The spotlight appeared again, tracing its way over the massive table, while a running commentary gave me some idea of what he was up to.

“These fine pieces—for they are magnificent technical work, even if you happen to hate the style—were made for the offices of ministers of state, men who had to seem elaborately urbane on the surface, their conversation all in the grand manner with florid compliments and empty eloquence, as pointless as these never-ceasing arabesques and—ah, here we have it,” he was running his hand down the back leg of the table; “a capacity for perfect concealment under all this camouflage of decoration. Here's the code drawer which these tables often contain and which can be found and opened only by knowing precisely where to press on a couple of points concealed in the decorative carved foliage.” Suddenly his voice rose a little, “
And
what I was looking for.”

I saw, in the pencil of rays, that his lean index finger was working into a small cleft now apparent, where the table leg swelled into big scrolls with which it supported the table itself. The light snapped out.

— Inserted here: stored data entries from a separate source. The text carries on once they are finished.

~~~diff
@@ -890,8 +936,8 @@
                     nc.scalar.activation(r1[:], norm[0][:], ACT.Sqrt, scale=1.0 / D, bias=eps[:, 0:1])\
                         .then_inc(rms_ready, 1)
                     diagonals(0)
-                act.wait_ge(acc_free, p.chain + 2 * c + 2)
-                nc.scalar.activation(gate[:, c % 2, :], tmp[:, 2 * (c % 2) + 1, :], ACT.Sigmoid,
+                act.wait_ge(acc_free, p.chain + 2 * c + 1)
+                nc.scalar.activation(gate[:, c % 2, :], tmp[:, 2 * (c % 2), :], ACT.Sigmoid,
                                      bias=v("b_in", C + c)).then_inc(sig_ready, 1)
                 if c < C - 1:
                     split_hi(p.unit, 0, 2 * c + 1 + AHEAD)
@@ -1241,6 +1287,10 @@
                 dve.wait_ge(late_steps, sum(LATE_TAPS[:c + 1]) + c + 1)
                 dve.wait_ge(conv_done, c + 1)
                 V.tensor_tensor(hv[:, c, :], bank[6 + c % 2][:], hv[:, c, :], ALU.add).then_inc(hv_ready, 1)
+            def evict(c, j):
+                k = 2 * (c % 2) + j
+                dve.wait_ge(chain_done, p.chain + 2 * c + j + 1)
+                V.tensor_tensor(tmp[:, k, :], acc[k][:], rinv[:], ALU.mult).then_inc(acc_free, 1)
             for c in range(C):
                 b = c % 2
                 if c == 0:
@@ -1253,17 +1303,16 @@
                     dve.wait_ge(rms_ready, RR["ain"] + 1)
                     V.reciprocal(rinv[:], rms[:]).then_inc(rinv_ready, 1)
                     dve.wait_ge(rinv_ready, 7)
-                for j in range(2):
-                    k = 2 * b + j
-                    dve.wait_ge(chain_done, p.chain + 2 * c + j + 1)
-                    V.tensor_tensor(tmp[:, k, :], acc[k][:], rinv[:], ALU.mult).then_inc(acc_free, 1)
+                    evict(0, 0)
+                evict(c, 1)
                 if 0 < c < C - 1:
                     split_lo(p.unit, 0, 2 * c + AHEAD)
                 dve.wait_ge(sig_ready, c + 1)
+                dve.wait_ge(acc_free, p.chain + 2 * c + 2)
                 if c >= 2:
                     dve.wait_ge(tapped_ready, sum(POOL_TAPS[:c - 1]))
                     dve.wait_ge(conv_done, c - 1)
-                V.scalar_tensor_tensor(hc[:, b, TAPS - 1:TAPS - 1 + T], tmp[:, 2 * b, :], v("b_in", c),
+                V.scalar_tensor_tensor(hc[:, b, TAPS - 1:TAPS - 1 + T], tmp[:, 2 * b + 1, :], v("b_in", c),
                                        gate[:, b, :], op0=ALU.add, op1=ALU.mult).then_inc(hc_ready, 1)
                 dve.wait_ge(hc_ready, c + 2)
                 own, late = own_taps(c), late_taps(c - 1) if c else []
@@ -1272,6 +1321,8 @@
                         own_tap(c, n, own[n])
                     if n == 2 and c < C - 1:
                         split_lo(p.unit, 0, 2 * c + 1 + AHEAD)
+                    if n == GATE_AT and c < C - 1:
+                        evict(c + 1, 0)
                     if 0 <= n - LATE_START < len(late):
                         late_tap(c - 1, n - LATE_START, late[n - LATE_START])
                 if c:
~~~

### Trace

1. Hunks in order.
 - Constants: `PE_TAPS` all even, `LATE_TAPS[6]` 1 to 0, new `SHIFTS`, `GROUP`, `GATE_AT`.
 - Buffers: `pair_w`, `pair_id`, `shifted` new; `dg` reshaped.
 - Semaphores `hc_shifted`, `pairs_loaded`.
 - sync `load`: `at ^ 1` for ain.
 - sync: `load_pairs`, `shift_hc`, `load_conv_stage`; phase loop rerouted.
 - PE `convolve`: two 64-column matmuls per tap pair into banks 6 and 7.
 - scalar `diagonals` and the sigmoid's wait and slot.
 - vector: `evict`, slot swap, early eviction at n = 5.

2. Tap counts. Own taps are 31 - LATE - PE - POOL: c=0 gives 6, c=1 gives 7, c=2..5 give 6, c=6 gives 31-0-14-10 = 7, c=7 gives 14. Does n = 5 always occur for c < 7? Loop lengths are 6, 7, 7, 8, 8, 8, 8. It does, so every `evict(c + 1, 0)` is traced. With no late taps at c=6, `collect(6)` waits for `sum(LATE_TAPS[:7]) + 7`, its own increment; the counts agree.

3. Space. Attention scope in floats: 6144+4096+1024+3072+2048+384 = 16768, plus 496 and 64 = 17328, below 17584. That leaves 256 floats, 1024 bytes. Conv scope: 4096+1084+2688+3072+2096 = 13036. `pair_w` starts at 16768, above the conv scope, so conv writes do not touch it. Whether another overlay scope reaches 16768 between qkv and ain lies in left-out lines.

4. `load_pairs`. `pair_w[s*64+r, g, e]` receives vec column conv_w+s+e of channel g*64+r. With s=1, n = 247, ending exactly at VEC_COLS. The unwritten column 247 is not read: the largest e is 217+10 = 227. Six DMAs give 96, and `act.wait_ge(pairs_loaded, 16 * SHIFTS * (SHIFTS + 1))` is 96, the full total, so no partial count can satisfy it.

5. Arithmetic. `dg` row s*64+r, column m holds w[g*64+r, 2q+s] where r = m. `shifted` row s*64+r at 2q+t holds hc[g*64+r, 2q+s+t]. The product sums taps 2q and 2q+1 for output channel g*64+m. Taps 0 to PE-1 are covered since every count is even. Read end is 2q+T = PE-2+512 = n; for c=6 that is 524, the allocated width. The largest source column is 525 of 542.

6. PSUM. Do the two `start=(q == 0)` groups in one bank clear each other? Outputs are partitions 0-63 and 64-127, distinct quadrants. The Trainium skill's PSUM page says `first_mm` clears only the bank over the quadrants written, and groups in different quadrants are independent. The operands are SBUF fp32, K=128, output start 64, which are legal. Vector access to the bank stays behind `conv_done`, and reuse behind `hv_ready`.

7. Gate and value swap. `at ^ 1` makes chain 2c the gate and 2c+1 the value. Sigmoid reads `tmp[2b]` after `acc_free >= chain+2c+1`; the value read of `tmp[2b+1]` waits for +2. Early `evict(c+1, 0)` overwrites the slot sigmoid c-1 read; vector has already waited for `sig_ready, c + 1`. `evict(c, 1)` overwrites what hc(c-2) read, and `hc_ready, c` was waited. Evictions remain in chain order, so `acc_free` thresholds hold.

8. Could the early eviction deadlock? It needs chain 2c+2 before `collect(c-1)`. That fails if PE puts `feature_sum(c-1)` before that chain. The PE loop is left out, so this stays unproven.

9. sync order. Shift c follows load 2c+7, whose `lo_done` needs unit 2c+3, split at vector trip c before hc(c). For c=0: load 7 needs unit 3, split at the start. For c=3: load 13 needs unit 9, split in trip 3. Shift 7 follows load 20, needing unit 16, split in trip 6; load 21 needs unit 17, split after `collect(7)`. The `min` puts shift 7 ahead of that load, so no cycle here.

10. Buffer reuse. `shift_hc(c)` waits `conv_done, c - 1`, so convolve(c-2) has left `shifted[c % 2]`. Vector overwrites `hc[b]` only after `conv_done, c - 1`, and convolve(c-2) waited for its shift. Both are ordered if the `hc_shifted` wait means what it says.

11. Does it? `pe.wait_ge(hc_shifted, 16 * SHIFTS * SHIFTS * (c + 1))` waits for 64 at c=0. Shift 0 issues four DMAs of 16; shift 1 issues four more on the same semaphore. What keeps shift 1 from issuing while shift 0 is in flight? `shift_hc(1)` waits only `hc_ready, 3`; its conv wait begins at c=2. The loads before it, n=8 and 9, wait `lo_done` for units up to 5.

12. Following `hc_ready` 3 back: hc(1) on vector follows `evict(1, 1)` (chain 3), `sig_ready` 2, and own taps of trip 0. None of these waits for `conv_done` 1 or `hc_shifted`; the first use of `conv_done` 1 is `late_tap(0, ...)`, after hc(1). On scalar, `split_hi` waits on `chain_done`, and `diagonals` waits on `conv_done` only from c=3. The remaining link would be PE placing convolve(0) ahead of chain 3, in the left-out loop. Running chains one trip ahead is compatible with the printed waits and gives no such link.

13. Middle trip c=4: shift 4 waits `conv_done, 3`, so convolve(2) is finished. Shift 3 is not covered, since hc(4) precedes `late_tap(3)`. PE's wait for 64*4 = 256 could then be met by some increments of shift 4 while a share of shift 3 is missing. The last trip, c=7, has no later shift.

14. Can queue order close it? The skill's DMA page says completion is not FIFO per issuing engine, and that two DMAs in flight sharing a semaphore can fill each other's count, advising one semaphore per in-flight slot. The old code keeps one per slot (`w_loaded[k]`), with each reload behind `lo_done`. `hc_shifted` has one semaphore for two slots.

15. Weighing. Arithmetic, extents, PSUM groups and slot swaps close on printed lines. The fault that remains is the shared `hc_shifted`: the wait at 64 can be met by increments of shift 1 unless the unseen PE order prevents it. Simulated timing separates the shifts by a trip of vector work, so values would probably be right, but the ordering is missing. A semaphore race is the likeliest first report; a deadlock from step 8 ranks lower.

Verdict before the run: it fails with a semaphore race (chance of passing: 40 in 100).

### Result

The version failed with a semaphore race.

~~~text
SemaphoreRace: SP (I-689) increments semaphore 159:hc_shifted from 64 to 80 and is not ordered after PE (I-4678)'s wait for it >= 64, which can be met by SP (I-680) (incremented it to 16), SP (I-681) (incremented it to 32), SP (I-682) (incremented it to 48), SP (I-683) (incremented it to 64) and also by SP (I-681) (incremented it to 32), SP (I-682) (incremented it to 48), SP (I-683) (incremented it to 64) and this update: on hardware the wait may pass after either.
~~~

“We shan't have kept our driver waiting beyond our covenanted time.” And indeed, ten minutes short of it we were back with him.

“Anyone at home?” he queried. “No,” said Mr. Mycroft. “But the view was worth the journey. Certainly night is the time to visit this drive.”

When we were back in his house he took from his breast pocket a small squill of paper. It had been folded, I judged, and refolded. As it rested in his palm it was a small band, perhaps six inches long and a quarter of an inch wide. When it was unfolded it was perhaps little short of a yard in length. On it, however, there appeared to be nothing, but at the edges I did notice some little touches and tips of ink, as though someone had been trying a pen but had, in the end, written nothing.